Batch Or Stream
Sometimes you can turn a traditionally "batch" oriented algorithm into a streaming one which trades off memory for time.
Exponential Decay
The exponential decay function \(e^{(-\lambda\cdot x)}\) (where \(\lambda\) is the rate of decay) has this response:
Figure 1: exponential decay from wikipedia
Continuous exponential decay is costly to compute for a typical microprocessor, but a discrete time variant is cheap:
\[N(t) = N(t-1) \cdot \lambda\]
where \(\lambda\) is a fractional value between 0 and 1, \(N(t)\) is the current sample and \(N(t-1)\) is the previous sample. By reusing the previous value to compute the current value, we can accumulate the previous state along with the change over a series of steps. At any given moment we have a value which is a snapshot of the course of the function. Not only is this both compute- and memory-efficient, in some applications it might be exactly what you need.
Autocorrelation
At first I assumed this function would be impractical to implement on a resource-constrained device like a microcontroller, but it turns out I was wrong. Assume you begin with an array of samples of your signal. To construct an autocorrelation of that signal, you first examine a short window of samples within the original array, then compute the dot product of the samples in that window with the original samples.

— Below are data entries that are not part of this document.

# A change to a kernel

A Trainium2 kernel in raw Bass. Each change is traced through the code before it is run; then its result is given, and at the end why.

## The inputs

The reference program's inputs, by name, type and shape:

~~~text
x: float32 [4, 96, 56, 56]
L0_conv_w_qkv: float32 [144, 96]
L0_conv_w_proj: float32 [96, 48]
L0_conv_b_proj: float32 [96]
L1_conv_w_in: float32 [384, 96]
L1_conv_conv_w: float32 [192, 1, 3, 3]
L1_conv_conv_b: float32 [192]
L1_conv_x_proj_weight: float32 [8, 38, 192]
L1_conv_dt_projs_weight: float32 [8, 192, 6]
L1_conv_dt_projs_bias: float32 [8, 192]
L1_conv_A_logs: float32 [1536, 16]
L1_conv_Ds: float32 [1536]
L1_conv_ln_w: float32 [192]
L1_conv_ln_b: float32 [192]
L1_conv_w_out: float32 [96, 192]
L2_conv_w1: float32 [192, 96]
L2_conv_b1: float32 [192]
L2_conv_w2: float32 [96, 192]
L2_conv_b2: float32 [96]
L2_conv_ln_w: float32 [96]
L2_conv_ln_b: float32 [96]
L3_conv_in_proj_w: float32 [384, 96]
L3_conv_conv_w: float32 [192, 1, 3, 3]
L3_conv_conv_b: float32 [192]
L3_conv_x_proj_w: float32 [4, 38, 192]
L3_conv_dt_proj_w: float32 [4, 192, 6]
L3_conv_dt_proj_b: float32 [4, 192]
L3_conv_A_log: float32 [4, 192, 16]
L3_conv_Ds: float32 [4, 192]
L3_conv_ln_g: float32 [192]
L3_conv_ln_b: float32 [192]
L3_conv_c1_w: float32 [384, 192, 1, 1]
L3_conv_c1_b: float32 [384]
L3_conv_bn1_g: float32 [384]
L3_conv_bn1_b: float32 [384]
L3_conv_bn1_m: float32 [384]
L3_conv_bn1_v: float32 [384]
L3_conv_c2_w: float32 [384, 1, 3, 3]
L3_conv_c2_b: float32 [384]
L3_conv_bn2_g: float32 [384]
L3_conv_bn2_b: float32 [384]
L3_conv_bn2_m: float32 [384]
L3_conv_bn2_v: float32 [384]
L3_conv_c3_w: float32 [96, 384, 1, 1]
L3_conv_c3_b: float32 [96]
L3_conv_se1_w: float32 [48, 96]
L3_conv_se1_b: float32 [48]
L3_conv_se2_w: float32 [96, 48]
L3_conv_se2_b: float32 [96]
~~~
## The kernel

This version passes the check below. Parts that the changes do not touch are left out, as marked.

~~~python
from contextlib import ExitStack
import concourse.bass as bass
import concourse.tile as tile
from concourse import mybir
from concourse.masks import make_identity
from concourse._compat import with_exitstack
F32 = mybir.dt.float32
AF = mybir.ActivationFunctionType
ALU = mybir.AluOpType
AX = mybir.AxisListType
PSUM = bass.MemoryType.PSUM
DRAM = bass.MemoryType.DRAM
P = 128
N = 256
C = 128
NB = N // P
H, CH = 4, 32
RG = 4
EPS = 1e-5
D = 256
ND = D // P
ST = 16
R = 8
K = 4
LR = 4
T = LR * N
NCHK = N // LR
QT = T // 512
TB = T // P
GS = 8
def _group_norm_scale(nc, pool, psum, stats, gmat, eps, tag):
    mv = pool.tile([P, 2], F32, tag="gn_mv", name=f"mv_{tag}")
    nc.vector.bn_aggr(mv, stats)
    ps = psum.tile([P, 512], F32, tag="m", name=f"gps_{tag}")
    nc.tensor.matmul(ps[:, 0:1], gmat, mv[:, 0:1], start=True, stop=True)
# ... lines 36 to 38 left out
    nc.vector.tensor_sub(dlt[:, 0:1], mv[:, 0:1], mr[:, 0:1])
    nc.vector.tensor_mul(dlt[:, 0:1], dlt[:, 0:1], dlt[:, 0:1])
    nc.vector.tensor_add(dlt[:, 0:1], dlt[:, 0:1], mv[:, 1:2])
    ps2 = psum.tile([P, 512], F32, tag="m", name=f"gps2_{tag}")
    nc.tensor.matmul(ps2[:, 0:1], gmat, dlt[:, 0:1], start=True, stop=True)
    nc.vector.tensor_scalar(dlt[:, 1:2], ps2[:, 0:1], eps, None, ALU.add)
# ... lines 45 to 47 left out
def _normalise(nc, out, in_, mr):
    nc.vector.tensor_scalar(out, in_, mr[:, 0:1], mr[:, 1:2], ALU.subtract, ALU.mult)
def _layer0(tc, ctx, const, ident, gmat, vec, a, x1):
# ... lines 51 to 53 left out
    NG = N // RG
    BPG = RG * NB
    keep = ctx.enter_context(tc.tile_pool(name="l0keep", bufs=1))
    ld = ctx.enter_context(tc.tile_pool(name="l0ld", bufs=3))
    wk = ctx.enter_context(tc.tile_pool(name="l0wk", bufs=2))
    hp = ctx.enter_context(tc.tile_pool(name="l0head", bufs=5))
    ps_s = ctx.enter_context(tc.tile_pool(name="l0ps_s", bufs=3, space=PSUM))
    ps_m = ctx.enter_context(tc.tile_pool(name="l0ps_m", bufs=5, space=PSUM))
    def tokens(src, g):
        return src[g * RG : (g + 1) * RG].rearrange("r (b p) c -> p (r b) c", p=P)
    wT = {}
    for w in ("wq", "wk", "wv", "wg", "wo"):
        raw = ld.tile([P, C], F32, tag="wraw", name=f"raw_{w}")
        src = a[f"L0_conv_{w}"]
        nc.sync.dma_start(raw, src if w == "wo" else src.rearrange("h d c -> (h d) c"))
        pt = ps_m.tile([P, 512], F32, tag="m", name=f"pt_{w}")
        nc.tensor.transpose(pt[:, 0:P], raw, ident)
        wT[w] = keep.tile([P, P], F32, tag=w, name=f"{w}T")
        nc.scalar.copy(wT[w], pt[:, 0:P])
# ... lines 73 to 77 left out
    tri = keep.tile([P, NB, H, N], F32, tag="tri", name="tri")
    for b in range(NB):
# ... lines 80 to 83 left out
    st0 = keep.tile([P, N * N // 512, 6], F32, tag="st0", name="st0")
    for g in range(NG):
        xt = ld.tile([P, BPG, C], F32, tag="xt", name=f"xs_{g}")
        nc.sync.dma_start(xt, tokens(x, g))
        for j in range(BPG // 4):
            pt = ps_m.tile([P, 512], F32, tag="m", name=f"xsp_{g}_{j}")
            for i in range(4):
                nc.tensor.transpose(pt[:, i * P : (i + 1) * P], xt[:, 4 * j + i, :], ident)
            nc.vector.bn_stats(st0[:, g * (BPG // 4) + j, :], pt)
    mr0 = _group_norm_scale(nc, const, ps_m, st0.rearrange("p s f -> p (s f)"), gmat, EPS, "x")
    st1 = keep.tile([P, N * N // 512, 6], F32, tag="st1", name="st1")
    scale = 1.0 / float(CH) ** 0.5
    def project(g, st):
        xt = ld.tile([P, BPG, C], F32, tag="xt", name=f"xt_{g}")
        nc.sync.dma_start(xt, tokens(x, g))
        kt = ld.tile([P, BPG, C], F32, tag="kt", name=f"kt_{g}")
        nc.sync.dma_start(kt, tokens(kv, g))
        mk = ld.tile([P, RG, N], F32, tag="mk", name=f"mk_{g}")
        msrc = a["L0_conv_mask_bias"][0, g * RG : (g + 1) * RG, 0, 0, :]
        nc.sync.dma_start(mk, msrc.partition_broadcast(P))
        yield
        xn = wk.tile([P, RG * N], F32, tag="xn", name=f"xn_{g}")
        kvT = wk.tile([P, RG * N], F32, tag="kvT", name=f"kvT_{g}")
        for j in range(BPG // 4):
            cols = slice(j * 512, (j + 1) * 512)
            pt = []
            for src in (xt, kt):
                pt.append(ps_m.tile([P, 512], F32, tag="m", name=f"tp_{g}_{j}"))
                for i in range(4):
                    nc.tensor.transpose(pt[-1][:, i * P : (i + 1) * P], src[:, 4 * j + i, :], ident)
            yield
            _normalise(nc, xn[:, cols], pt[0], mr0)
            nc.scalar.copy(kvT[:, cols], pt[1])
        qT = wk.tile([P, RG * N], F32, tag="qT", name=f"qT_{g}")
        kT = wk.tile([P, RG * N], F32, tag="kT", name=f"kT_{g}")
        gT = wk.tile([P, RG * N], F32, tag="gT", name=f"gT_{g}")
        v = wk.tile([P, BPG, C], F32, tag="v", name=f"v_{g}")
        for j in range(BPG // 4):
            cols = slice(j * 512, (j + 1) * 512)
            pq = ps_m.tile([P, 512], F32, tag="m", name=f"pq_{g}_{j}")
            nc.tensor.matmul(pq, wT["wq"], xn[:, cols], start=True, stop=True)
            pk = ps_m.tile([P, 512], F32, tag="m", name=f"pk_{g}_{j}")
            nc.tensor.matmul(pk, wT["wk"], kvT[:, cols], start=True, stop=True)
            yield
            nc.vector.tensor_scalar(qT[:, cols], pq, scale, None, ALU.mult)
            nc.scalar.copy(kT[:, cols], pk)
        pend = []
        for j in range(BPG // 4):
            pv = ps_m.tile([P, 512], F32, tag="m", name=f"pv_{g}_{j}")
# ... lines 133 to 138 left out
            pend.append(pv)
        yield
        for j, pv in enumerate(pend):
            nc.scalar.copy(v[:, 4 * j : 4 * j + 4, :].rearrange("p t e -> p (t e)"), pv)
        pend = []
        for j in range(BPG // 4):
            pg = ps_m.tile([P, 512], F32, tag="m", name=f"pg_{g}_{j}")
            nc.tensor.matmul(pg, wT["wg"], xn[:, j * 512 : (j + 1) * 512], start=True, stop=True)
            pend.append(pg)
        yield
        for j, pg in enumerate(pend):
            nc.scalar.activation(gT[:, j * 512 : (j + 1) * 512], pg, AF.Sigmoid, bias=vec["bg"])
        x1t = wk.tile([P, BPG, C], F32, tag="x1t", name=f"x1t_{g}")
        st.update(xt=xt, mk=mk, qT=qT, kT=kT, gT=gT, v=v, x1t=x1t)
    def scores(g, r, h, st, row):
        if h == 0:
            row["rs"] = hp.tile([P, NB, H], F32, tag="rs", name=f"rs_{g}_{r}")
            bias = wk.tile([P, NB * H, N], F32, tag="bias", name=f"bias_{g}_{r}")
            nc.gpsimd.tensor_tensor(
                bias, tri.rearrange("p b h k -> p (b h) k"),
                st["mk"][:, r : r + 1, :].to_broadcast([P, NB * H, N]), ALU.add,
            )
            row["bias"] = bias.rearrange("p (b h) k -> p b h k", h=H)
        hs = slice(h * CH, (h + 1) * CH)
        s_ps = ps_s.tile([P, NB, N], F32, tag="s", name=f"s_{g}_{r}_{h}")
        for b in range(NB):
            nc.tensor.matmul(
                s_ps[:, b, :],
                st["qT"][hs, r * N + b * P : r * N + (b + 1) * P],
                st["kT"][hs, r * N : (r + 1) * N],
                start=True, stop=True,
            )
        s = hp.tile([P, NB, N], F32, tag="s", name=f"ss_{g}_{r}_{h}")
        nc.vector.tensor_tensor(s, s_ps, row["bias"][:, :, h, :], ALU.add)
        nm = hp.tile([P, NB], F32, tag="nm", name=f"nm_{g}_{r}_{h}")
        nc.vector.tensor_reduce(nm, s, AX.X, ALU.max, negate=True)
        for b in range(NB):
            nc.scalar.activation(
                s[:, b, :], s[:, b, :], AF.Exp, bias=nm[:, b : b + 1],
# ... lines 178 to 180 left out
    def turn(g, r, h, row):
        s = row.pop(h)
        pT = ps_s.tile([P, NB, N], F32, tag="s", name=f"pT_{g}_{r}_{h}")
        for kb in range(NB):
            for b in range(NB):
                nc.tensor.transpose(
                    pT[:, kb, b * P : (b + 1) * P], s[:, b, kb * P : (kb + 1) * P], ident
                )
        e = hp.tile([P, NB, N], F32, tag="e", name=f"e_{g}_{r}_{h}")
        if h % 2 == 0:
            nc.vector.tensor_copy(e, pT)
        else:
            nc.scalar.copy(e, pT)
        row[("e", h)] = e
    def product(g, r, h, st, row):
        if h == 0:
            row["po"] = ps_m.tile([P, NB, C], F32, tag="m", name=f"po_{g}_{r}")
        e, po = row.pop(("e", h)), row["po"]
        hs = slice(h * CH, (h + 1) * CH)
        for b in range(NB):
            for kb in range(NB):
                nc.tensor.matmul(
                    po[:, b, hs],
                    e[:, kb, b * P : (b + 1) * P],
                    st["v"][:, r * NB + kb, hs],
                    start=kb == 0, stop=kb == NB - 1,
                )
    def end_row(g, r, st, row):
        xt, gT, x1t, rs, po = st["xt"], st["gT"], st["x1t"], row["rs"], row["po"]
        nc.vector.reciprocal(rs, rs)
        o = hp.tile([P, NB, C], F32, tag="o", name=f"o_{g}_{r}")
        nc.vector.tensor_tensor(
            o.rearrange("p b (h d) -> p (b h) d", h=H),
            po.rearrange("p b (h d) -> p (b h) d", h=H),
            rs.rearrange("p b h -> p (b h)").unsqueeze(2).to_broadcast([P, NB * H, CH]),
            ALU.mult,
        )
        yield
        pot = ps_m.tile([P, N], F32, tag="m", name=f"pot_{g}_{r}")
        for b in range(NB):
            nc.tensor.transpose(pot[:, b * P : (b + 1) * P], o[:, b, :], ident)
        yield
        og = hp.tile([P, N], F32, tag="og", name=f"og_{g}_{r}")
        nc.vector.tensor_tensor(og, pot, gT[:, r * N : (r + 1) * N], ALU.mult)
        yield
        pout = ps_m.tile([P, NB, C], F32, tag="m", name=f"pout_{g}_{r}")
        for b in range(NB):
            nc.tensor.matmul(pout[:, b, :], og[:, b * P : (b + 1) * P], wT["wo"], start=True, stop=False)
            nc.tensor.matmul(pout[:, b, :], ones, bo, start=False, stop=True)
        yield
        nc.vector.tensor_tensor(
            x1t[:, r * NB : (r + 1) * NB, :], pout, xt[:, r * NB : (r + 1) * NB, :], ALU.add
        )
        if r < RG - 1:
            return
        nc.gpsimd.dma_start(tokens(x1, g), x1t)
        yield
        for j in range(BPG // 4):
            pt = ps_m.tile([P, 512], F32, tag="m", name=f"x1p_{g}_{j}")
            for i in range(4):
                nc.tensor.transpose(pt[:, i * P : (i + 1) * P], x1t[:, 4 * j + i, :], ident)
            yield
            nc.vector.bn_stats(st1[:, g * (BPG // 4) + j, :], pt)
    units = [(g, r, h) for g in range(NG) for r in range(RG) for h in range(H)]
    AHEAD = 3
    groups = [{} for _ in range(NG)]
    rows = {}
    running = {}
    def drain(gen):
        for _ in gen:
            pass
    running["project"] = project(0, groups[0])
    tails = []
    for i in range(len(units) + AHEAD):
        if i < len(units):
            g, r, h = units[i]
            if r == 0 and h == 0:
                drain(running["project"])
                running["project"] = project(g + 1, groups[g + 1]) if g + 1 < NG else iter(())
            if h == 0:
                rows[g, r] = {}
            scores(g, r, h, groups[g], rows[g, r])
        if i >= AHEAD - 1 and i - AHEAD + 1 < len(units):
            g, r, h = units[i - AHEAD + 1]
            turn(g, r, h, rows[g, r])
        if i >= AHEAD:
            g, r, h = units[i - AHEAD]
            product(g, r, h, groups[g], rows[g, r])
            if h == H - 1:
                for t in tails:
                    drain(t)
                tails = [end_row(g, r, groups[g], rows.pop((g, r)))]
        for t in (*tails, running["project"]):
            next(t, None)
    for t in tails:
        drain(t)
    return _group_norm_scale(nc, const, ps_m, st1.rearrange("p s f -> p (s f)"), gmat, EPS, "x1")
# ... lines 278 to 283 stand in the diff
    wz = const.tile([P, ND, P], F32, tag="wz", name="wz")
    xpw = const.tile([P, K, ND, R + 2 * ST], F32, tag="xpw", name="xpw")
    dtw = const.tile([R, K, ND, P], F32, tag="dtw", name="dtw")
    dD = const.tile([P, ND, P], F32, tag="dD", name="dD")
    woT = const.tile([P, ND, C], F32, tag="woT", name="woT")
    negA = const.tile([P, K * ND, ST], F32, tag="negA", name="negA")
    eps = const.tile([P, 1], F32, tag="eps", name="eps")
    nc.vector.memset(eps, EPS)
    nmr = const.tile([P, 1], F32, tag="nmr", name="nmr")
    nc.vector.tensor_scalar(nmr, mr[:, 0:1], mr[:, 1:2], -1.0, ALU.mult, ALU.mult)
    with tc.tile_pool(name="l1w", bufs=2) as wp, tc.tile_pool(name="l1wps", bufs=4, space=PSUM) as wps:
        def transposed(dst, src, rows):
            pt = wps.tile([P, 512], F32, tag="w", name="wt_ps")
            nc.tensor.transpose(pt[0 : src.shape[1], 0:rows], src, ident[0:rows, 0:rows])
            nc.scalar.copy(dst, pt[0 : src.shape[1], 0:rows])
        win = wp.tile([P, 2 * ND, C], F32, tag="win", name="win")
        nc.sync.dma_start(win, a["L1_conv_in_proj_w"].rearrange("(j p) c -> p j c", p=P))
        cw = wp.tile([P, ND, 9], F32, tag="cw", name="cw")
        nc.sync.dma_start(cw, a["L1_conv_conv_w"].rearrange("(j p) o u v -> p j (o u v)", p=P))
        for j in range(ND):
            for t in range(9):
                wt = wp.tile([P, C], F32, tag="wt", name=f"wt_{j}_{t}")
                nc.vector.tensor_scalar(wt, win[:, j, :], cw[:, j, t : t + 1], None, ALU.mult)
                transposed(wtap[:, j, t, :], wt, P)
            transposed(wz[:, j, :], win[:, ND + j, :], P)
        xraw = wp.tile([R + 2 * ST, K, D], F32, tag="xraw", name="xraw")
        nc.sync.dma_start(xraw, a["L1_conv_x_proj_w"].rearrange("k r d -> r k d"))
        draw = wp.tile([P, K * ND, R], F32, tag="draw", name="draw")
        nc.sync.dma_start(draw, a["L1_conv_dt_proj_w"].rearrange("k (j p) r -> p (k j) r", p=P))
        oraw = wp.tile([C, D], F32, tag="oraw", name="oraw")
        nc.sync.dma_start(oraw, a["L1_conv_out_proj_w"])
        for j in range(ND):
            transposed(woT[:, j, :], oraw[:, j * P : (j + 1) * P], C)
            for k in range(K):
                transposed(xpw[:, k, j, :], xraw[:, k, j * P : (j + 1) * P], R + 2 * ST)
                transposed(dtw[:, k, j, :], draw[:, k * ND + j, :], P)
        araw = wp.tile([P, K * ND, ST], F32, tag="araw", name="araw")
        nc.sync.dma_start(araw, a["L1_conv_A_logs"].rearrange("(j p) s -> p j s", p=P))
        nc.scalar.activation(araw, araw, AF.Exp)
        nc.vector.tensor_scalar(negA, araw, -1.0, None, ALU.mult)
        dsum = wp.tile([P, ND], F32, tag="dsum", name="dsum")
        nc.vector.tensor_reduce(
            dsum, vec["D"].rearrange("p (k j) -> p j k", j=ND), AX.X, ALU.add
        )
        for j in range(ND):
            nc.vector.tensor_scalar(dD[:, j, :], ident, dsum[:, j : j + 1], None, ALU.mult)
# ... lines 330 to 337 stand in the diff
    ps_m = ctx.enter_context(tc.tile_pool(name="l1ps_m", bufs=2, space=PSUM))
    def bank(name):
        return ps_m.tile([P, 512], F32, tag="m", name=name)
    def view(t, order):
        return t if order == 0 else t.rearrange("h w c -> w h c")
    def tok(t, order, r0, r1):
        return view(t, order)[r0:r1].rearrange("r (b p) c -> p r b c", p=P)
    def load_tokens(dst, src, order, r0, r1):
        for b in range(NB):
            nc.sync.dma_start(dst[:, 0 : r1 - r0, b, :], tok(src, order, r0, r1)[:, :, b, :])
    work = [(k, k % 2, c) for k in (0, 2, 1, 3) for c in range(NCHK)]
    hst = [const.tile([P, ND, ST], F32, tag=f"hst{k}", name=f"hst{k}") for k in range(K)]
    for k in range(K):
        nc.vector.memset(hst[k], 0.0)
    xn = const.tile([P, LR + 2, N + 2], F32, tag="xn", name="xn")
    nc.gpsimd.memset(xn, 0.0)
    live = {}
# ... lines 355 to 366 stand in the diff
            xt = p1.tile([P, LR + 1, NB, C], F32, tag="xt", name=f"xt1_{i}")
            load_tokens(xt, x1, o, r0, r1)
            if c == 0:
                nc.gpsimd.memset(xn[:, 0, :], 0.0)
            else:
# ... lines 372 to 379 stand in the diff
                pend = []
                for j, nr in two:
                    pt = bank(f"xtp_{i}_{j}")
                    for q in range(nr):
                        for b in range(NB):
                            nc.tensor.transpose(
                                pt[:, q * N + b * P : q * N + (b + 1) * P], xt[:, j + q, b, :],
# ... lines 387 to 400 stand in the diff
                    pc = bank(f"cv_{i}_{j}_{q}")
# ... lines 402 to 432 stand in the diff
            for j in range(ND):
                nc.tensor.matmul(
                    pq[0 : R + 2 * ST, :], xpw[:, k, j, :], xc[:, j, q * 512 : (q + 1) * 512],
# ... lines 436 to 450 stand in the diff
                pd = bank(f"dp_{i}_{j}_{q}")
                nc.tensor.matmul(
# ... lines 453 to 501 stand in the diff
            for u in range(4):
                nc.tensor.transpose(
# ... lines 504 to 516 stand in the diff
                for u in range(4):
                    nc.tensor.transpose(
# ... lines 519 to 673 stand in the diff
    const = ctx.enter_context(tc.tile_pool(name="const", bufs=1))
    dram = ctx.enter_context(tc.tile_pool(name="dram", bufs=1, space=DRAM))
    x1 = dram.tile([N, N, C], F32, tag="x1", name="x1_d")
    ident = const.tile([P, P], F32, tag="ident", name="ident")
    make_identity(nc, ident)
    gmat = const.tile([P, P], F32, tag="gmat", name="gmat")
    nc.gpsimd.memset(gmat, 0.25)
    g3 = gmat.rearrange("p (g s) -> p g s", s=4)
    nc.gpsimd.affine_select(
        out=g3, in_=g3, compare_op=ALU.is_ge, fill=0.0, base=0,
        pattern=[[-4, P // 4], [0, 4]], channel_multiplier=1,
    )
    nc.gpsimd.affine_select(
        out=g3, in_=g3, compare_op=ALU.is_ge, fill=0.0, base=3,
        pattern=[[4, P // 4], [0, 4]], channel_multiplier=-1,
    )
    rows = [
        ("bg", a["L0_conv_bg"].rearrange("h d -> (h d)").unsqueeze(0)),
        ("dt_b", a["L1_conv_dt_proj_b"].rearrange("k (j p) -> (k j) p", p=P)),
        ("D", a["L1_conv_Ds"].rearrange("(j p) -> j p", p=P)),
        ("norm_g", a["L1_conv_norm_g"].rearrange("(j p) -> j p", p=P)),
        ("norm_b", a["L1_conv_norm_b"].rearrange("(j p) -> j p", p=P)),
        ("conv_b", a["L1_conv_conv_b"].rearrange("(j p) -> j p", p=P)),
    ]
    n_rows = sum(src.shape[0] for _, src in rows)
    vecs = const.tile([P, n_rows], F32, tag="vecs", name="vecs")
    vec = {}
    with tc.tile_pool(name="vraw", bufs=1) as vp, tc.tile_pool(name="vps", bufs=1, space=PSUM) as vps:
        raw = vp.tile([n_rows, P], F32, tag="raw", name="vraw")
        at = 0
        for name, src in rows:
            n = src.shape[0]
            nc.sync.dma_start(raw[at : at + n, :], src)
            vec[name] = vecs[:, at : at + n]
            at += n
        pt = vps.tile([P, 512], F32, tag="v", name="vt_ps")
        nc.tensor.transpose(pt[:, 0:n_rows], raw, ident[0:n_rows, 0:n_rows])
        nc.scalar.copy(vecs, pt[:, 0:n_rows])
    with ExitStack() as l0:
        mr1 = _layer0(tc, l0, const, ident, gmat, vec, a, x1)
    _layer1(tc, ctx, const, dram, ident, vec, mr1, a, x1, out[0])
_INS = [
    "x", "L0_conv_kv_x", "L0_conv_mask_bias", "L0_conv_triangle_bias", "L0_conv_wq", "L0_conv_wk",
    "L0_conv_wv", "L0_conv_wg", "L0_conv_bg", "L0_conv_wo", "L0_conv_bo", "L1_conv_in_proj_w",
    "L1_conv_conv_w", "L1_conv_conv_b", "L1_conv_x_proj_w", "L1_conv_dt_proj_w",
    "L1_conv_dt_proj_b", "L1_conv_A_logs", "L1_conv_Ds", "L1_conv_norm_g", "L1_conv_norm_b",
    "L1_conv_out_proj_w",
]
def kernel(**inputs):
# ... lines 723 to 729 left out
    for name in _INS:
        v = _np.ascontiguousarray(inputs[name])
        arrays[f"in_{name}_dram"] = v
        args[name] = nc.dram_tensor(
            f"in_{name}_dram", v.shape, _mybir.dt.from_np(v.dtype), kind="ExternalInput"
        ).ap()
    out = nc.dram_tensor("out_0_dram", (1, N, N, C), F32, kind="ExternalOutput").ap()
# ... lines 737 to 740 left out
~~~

Then you advance the window one sample and repeat the process. If you keep track of the results you can plot a new function which is the autocorrelation of the signal with itself. For periodic signals, when the window is a near match with the original, the dot product value is high. When the window and original don't match, the dot product value is low. Autocorrelation can be used to detect a periodic signal in the presence of noise which would hinder simpler methods like counting zero crossings.
Large arrays of values are a poor match for memory-constrained microcontroller devices. But again if we think of this as a discrete time algorithm we can fold previous state into the current computation with a single value from memory:
data = [1,2,3,0,-4,-3,-2,...] # samples for i in range(N): dot = 0 for j in range(W): dot += (data[i] * data[i+j]) / max(data) print(dot)
While this example uses Python style pseudocode, the algorithm itself could be written in C or C++ suitable for embedded devices. The key insight is we do not need to store all previous values of dot if we only actually use the most recent value.
Others?
I'm sure there are other functions/algorithms that come in both continuous and discrete-time variants. There may even be a general method to convert from one from to the other. However I suspect they're not all equally usable in a microcontroller context. For now I suppose I'll have to be content with searching the web for "discrete time version of X" for whatever X I happen to be working with.